Our quarterly escape. 120 Moorhouse consultants at RADA studios. Cue a day of Jazz hands. Well if you want. If that’s your style, or sometimes your style, be it ironically or sincerely, or equally just something you would never do if you were paid to. That is the first beauty of leadership – we all have our own styles, but secondly and, more importantly we all have the potential to be extraordinary leaders. Regardless of age, experience or role in the company.


These different leaderships styles are positive, as this means leaders with diversity of thought. Diversity of thought is so important to creatively solving problems, a key challenge which many of our clients face. Our clients also all have diverse leadership styles and we need to be able to match those, by flexing to different personalities and leaders. We can all be extraordinarily expressive, compassionate, driving and analytical leaders. Maybe not all at once.

These thoughts all emerged from a fantastically organised day by RADA in Business facilitators. The day left me empowered to recognise my potential to be an extraordinary leader. From practising pressurised decision making in a high pace film industry scenario, to reflecting on and improving a common client issue in a scene using forum theatre. This is when a scene is acted out, paused and then acted out again based on our suggested changes to make the situation and outcome better. Working with different people across the firm allowed us to observe different leadership styles and practice our own, either subconsciously, or consciously when presenting back to the other groups.

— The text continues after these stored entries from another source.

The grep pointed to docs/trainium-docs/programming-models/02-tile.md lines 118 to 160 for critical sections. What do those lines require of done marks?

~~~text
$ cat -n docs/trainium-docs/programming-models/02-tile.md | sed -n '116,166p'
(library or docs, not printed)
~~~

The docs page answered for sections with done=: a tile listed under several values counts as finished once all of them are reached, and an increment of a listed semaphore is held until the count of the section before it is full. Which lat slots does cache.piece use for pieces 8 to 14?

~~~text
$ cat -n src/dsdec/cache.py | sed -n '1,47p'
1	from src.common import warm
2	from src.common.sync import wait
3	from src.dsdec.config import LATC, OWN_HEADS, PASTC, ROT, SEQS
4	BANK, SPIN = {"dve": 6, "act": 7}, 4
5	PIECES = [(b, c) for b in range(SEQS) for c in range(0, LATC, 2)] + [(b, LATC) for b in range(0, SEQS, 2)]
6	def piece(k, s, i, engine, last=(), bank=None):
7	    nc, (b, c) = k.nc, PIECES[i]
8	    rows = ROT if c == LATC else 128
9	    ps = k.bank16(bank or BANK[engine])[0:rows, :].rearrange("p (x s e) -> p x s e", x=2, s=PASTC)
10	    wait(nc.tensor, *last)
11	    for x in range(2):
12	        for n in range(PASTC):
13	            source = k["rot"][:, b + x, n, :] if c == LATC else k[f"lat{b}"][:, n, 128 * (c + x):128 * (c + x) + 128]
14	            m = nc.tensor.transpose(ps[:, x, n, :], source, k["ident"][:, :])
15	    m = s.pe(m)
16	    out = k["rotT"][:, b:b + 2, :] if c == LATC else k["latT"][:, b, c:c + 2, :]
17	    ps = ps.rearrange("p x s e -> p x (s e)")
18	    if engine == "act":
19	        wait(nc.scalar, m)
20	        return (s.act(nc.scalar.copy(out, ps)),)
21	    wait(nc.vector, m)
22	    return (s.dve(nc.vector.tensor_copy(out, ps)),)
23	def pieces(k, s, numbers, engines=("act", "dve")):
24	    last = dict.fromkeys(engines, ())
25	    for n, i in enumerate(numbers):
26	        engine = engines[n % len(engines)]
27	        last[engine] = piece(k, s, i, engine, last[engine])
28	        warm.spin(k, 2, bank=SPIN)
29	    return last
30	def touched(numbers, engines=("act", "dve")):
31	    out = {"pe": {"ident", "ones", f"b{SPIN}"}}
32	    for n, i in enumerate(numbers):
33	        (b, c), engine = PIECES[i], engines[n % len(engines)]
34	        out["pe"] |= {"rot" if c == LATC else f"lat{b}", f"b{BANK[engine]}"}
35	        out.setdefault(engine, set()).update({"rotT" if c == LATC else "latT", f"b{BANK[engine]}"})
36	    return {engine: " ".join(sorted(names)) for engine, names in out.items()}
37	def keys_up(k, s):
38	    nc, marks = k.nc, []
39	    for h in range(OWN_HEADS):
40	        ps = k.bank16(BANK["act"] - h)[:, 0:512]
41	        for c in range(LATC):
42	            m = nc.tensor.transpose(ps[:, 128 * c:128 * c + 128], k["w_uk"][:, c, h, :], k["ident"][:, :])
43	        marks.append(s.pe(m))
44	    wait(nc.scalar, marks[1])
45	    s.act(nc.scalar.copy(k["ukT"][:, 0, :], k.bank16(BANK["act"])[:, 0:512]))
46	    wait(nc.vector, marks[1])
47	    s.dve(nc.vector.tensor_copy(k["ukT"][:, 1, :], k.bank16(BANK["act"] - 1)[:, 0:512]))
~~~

And this point about practice is crucial: the way you come across is the first thing someone notices and we often forget this. It’s important to take the time to rehearse, or at the very least consider, the reason we are creating a powerpoint presentation, sending an email or making a challenge in a meeting. Are we persuading? Informing? Challenging? Aligning? Supporting? The options could go on. Any associated non-verbal actions to support your purpose can add more value and it is worth considering this in preparation.

Despite now being the proud owner of a RADA tote bag, I can’t truthfully claim to be a RADA student (alas) or always carry it with me, yet I can always carry the knowledge that we can be extraordinary leaders, and so should you. Cue jazz hands.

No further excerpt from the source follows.